As the trains between Glasgow and London are electric trains, an obvious issue is that DfT statistics show them to have a high proportion of direct emissions when in reality, like an electric car, they only have indirect emissions. This is because the DfT does not have a consistent approach to road and rail emission statistics. For rail it uses a national conversion factor that aggregates diesel and electric traction, whereas road vehicles are considered by the power source.
The DfT also uses generic conversion factors to estimate climate impact instead of using actual energy consumption to provide a more realistic estimate.
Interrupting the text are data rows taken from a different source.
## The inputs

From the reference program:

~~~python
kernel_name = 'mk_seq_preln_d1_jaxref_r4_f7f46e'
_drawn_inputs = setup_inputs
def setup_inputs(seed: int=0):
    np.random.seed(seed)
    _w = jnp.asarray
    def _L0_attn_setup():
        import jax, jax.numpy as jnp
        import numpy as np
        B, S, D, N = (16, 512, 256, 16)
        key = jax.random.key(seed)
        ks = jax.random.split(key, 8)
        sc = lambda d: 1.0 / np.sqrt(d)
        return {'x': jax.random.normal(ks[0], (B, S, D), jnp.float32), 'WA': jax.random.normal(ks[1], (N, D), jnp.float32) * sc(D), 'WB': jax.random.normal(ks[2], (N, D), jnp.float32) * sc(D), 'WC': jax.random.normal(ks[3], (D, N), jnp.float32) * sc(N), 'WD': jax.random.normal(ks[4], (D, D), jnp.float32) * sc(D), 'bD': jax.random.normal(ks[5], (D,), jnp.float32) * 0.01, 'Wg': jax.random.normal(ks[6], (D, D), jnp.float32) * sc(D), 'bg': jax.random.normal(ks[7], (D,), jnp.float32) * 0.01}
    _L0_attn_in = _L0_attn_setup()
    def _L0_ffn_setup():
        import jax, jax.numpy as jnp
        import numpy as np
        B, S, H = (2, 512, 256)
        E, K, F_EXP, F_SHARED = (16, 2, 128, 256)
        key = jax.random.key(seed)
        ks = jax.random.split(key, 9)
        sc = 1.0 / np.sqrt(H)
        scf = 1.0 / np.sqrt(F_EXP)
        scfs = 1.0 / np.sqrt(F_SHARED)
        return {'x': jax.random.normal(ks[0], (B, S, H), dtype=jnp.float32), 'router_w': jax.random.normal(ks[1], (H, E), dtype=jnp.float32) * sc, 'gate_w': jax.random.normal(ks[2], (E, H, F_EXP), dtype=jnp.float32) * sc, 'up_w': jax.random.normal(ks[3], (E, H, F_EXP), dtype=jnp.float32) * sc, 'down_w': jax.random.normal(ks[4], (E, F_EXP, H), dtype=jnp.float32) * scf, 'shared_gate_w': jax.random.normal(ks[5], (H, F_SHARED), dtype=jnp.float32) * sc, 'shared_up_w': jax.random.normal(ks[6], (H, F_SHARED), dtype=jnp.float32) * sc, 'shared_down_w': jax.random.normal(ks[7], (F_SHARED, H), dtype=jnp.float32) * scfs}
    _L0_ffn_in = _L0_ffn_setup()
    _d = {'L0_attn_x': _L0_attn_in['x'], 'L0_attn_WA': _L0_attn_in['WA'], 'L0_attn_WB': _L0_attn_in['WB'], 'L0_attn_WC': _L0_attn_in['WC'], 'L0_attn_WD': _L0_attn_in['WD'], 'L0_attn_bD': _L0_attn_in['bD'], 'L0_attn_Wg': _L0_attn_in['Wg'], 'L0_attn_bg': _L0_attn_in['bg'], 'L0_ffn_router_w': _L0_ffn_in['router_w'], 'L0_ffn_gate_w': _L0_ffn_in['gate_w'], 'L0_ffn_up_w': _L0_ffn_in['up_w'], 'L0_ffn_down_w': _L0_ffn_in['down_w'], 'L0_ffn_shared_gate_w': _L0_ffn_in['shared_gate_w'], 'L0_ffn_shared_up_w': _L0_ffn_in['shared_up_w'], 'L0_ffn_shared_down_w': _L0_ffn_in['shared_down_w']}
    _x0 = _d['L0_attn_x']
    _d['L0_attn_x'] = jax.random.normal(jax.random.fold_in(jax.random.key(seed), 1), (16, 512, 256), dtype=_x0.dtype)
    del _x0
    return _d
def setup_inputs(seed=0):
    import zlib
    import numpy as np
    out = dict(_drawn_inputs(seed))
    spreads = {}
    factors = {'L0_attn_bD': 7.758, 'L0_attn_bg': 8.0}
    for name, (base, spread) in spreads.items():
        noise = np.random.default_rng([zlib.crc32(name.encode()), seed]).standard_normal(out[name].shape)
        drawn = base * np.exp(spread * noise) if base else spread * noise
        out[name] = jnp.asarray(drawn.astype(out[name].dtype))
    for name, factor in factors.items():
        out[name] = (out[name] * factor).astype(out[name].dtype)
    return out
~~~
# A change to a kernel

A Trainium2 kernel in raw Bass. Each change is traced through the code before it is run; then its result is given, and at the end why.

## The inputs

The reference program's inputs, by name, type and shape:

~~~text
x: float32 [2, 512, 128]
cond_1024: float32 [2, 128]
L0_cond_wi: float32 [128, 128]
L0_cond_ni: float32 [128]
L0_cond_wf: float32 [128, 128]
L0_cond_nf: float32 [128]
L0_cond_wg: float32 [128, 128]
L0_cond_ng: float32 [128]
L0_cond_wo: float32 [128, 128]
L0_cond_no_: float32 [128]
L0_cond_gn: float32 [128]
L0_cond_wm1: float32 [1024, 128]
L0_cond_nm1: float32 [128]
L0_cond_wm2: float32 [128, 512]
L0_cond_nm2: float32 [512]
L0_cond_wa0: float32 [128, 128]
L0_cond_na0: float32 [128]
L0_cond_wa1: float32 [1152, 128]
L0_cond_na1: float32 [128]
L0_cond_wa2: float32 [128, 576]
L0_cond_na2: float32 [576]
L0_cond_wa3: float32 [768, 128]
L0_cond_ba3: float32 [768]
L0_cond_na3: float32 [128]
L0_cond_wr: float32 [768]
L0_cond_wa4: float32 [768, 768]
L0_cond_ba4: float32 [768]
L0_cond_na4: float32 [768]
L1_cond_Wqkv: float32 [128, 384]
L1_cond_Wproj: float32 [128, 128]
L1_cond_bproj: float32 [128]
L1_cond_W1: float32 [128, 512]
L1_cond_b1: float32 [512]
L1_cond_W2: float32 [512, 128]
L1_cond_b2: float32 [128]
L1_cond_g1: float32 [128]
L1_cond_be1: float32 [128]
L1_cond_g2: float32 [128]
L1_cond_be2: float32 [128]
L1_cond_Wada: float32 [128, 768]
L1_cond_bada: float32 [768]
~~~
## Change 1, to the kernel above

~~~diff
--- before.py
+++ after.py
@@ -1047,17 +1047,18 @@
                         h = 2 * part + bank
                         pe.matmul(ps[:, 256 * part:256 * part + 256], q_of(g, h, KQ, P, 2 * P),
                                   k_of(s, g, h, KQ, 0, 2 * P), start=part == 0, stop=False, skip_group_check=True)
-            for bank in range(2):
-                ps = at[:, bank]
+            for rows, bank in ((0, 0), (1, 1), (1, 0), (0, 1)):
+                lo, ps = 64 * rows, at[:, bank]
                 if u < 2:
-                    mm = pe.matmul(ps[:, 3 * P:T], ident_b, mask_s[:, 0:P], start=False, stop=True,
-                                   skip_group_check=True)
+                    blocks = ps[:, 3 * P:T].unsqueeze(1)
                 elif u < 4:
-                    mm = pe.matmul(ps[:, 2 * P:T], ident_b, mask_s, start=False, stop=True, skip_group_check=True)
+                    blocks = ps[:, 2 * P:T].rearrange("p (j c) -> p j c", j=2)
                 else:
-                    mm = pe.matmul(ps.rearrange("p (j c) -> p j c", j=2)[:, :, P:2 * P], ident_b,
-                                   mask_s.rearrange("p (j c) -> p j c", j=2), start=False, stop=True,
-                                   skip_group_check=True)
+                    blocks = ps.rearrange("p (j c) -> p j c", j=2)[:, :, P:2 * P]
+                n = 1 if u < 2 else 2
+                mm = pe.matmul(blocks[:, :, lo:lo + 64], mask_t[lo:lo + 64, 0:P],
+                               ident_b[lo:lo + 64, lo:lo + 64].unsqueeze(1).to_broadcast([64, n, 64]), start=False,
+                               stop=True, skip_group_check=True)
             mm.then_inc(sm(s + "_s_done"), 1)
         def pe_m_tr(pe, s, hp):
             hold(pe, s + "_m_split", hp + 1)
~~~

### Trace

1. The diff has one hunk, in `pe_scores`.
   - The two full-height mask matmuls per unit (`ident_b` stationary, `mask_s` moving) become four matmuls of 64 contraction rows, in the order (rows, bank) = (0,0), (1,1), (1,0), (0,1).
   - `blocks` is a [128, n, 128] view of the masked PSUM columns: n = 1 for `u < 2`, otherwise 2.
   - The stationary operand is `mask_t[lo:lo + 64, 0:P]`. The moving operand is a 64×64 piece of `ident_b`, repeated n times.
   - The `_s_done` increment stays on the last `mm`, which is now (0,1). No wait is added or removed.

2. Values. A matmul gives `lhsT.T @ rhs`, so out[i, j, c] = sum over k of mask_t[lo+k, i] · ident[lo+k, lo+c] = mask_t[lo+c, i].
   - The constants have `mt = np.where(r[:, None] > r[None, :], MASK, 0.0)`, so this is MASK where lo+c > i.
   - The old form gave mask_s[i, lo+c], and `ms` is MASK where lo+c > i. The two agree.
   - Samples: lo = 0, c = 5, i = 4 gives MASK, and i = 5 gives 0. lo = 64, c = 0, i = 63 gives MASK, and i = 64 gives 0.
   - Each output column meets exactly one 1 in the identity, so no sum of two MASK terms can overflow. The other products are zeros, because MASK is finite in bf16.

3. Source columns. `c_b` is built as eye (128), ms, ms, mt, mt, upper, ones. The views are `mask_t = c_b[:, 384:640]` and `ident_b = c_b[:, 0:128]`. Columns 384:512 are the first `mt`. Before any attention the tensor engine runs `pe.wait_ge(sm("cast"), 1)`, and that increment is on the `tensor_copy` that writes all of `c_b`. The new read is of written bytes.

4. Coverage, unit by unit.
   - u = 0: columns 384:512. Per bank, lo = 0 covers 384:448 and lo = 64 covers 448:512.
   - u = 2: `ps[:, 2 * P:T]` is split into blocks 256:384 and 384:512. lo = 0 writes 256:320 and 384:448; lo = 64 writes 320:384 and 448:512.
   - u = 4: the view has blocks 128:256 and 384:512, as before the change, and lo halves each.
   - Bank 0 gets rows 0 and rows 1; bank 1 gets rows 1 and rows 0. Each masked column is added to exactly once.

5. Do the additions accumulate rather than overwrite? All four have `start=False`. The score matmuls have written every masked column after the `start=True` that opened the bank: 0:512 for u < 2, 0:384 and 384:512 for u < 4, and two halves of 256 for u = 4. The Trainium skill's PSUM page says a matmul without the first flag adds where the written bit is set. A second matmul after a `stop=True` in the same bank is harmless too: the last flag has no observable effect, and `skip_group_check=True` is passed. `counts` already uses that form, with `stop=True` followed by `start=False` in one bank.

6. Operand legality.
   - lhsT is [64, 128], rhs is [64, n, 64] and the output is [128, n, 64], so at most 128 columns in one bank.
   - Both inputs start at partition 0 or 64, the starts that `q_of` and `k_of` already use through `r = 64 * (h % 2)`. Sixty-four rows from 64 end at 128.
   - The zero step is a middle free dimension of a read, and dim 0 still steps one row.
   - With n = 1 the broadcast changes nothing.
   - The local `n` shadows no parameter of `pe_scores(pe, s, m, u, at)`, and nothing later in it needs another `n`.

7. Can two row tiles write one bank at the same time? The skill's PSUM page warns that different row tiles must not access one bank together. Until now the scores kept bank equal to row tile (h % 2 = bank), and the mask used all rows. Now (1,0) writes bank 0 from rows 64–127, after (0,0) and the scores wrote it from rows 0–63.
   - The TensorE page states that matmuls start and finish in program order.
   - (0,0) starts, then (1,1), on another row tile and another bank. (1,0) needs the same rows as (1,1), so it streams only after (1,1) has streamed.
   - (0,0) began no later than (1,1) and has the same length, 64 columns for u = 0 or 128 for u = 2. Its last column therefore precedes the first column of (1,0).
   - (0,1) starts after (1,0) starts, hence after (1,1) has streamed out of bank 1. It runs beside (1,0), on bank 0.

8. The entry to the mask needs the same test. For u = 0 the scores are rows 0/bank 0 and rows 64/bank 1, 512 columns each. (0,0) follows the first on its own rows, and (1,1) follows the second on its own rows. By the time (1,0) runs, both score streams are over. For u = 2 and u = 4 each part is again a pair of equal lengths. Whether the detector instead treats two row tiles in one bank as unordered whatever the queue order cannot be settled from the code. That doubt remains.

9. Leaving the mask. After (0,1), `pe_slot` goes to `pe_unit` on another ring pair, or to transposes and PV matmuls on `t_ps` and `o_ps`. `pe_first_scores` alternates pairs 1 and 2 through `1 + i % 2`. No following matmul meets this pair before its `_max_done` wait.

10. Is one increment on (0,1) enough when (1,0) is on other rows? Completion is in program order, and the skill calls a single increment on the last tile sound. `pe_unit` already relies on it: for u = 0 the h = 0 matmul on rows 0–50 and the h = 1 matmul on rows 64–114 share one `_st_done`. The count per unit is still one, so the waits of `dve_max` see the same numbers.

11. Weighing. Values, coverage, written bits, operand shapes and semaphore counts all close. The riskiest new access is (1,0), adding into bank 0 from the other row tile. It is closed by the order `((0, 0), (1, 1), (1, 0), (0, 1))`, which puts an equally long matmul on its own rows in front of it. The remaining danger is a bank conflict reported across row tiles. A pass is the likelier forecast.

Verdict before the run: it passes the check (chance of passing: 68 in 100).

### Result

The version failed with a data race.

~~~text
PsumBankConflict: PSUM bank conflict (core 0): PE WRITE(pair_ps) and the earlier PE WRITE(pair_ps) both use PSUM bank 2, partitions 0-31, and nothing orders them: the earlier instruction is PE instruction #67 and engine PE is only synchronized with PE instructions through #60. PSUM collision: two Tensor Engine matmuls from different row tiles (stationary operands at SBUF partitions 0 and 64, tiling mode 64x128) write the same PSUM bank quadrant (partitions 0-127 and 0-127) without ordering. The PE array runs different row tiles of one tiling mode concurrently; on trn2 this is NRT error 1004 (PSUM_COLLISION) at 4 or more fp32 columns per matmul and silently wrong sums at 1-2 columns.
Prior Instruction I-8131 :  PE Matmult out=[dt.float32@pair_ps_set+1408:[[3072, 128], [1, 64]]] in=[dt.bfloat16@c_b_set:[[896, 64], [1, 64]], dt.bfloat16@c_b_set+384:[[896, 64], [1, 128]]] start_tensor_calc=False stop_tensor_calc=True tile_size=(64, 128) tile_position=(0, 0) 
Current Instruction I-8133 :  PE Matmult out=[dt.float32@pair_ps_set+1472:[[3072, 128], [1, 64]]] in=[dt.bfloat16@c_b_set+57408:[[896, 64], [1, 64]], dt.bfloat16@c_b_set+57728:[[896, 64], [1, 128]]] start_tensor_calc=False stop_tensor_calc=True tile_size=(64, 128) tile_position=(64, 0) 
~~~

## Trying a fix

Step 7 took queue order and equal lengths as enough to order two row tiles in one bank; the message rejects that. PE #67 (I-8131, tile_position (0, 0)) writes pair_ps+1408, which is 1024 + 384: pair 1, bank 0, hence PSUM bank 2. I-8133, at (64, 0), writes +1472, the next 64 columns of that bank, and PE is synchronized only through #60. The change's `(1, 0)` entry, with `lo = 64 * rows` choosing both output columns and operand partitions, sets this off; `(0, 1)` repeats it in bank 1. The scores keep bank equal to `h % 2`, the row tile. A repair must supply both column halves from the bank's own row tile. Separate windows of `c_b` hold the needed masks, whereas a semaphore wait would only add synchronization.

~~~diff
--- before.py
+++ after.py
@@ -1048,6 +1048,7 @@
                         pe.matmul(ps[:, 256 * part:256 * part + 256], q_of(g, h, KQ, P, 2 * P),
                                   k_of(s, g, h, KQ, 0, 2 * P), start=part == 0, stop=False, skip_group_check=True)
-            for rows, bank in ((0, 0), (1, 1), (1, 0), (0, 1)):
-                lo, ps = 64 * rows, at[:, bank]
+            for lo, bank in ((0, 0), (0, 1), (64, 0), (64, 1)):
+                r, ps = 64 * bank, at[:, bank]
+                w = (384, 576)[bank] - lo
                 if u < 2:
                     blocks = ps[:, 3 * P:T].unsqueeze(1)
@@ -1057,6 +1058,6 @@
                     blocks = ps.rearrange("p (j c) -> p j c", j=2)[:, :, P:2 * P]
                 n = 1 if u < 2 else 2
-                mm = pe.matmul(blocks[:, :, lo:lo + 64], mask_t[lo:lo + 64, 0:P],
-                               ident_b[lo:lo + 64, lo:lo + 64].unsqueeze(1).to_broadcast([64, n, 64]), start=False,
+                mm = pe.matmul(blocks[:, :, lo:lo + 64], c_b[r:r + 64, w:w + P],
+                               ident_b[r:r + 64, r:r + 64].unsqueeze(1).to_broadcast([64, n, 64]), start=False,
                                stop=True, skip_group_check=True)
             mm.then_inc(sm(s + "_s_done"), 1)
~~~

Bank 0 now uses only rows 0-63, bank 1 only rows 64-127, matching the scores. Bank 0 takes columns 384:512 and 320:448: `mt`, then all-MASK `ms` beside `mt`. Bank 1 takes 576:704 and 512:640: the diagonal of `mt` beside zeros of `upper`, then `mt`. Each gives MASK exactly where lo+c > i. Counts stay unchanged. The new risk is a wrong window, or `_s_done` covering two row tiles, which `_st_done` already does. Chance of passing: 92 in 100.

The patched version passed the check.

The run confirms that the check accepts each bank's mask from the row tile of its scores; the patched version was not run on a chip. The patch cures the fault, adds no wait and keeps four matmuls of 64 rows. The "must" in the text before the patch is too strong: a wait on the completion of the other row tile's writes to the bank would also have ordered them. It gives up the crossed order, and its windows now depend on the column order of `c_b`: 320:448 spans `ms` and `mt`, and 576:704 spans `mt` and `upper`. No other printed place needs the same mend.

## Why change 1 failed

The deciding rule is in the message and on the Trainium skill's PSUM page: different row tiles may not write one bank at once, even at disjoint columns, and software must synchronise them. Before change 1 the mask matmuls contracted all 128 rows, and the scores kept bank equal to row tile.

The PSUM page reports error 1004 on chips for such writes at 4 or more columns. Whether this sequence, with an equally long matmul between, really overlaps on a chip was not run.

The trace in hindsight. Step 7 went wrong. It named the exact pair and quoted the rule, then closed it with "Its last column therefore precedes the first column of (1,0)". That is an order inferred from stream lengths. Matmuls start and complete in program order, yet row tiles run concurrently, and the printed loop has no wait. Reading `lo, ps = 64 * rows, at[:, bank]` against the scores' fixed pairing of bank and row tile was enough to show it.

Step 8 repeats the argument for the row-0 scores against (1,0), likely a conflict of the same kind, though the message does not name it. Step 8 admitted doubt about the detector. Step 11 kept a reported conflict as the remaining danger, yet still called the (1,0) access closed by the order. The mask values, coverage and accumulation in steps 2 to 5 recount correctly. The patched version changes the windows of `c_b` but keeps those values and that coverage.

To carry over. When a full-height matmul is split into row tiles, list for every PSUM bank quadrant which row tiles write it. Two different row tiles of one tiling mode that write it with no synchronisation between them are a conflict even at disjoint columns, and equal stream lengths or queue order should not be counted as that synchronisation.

Assessment of the carbon impact per passenger for Glasgow-to-London journeys derived in this way are shown below.
This includes the electricity consumption of a Class 390 train from an industry source. As this source is unattributable, it has been sense checked against a paper published by Professor
Roger Kemp of the University of Lancaster which quotes RSSB research showing that, in 2006, a Class 390 unit had emissions of 50g per passenger. This was on the basis of a 40% load factor compared with the 70% load factor in the above calculation. In 2006, the carbon intensity of the grid was 511g CO2/kWh compared with the 2020 figure of 193g CO2/kWh.
With adjustments for load factor and current grid carbon density, this gives current Class 390 emissions of 11g per passenger km which equates to 6.9kg for the 645 rail km between London and Glasgow. This is comparable with the estimate of 4.9kg based on the industry source, especially as this source considered that the original RSSB figure did not take full account of the benefit of regenerative braking.
The Kemp paper also shows that in 2006 a diesel HST unit had emissions of 70g CO2 per passenger km. For the same load factor, the Class 390 now has emissions of 19g CO2 per passenger km due to the significant reduction in grid carbon density since 2006. Hence, an electric inter-city train has 27% of the CO2e emissions of a diesel train.
The above calculations highlight the importance of modal shift to rail. Unless the above can be shown to be flawed, it has to be accepted that DfT’s assessment of comparative journey emissions is misleading.